Stored records:
=====

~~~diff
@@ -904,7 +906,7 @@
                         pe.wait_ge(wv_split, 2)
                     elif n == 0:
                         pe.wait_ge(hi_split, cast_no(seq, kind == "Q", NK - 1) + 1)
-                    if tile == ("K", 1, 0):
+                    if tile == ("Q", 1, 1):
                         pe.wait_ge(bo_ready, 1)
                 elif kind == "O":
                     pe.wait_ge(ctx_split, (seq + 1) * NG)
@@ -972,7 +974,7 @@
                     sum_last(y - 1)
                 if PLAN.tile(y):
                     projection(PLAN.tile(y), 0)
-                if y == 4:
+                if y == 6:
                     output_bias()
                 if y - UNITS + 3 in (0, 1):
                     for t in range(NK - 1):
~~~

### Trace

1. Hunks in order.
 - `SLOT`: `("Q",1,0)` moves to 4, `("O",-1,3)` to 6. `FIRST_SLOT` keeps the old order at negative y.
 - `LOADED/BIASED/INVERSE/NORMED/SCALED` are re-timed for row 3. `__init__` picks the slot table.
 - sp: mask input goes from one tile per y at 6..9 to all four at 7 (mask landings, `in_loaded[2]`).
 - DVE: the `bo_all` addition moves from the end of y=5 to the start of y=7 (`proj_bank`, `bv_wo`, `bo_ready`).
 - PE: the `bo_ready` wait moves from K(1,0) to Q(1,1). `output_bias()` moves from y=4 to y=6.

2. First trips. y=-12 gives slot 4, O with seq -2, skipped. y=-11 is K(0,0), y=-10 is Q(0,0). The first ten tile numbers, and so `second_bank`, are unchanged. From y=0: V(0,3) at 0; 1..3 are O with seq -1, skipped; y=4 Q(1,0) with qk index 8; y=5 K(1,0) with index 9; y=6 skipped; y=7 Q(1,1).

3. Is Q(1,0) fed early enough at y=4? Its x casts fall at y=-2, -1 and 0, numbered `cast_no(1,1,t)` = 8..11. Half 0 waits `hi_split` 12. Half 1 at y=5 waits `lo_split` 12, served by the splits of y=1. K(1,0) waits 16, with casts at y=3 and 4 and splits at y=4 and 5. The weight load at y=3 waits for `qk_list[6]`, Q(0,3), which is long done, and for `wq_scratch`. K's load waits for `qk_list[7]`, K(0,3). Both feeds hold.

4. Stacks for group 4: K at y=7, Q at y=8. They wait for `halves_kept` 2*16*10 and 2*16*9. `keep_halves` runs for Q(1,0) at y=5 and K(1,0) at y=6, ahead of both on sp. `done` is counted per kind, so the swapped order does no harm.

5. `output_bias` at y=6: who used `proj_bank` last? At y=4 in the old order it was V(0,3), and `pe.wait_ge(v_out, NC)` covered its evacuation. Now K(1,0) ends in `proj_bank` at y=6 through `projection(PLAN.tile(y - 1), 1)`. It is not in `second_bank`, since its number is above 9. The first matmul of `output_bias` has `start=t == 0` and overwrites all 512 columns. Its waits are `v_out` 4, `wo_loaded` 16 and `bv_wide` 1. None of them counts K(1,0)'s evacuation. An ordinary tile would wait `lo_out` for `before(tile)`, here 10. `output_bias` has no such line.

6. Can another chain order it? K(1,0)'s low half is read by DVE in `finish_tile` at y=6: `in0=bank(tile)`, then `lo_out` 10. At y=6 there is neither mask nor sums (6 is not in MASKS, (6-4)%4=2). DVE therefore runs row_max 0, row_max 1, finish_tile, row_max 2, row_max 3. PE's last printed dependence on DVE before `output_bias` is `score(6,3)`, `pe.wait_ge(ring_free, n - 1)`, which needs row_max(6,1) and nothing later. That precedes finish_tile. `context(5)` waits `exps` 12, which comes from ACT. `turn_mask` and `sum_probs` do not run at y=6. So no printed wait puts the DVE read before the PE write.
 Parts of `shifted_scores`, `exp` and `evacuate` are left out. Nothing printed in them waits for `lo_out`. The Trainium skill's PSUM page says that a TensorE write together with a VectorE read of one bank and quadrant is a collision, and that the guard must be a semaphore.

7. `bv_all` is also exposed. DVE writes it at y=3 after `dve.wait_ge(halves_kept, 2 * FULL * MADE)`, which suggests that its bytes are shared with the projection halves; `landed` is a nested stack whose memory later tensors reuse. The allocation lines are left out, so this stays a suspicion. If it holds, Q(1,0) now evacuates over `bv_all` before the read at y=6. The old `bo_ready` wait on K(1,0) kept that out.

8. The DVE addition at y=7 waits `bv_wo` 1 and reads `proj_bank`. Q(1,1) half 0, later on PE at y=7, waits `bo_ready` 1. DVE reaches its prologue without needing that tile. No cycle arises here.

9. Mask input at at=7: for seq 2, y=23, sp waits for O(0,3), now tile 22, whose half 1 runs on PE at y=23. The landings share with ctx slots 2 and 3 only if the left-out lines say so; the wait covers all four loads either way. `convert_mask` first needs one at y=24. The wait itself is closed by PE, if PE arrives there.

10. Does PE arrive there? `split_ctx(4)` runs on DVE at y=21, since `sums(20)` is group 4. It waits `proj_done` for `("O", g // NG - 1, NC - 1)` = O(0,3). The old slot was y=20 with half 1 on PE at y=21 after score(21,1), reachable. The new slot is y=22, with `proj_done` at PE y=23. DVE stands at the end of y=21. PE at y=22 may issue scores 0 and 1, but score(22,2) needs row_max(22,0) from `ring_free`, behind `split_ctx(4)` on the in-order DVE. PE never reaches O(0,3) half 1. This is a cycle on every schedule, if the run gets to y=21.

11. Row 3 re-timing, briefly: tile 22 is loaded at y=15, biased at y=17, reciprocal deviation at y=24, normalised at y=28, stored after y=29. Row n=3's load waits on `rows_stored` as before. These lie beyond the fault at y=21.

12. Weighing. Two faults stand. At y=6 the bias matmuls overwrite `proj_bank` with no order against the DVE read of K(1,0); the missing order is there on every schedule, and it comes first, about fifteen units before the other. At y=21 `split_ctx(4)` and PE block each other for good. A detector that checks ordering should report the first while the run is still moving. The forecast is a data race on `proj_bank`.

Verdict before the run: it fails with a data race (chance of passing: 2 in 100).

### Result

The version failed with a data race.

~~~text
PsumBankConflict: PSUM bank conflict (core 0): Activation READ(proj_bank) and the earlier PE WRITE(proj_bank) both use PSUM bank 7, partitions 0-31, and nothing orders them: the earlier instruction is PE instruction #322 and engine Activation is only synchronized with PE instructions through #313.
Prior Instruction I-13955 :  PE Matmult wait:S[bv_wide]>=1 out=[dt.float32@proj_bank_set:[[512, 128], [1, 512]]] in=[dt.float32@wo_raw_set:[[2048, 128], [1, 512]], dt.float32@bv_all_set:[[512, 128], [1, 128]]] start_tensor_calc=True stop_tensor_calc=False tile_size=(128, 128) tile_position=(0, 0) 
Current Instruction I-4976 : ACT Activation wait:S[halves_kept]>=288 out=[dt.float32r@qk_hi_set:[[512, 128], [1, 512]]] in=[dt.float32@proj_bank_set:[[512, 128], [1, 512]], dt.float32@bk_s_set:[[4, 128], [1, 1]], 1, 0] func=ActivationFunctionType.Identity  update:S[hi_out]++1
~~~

=====

• [Task requirements]:
In the reply, include exactly the lines from the beginning of the entries above through the line holding "4. Stacks for", and nothing besides.

• [Worked solution]:
~~~diff
@@ -904,7 +906,7 @@
                         pe.wait_ge(wv_split, 2)
                     elif n == 0:
                         pe.wait_ge(hi_split, cast_no(seq, kind == "Q", NK - 1) + 1)
-                    if tile == ("K", 1, 0):
+                    if tile == ("Q", 1, 1):
                         pe.wait_ge(bo_ready, 1)
                 elif kind == "O":
                     pe.wait_ge(ctx_split, (seq + 1) * NG)
@@ -972,7 +974,7 @@
                     sum_last(y - 1)
                 if PLAN.tile(y):
                     projection(PLAN.tile(y), 0)
-                if y == 4:
+                if y == 6:
                     output_bias()
                 if y - UNITS + 3 in (0, 1):
                     for t in range(NK - 1):
~~~

### Trace

1. Hunks in order.
 - `SLOT`: `("Q",1,0)` moves to 4, `("O",-1,3)` to 6. `FIRST_SLOT` keeps the old order at negative y.
 - `LOADED/BIASED/INVERSE/NORMED/SCALED` are re-timed for row 3. `__init__` picks the slot table.
 - sp: mask input goes from one tile per y at 6..9 to all four at 7 (mask landings, `in_loaded[2]`).
 - DVE: the `bo_all` addition moves from the end of y=5 to the start of y=7 (`proj_bank`, `bv_wo`, `bo_ready`).
 - PE: the `bo_ready` wait moves from K(1,0) to Q(1,1). `output_bias()` moves from y=4 to y=6.

2. First trips. y=-12 gives slot 4, O with seq -2, skipped. y=-11 is K(0,0), y=-10 is Q(0,0). The first ten tile numbers, and so `second_bank`, are unchanged. From y=0: V(0,3) at 0; 1..3 are O with seq -1, skipped; y=4 Q(1,0) with qk index 8; y=5 K(1,0) with index 9; y=6 skipped; y=7 Q(1,1).

3. Is Q(1,0) fed early enough at y=4? Its x casts fall at y=-2, -1 and 0, numbered `cast_no(1,1,t)` = 8..11. Half 0 waits `hi_split` 12. Half 1 at y=5 waits `lo_split` 12, served by the splits of y=1. K(1,0) waits 16, with casts at y=3 and 4 and splits at y=4 and 5. The weight load at y=3 waits for `qk_list[6]`, Q(0,3), which is long done, and for `wq_scratch`. K's load waits for `qk_list[7]`, K(0,3). Both feeds hold.

4. Stacks for group 4: K at y=7, Q at y=8. They wait for `halves_kept` 2*16*10 and 2*16*9. `keep_halves` runs for Q(1,0) at y=5 and K(1,0) at y=6, ahead of both on sp. `done` is counted per kind, so the swapped order does no harm.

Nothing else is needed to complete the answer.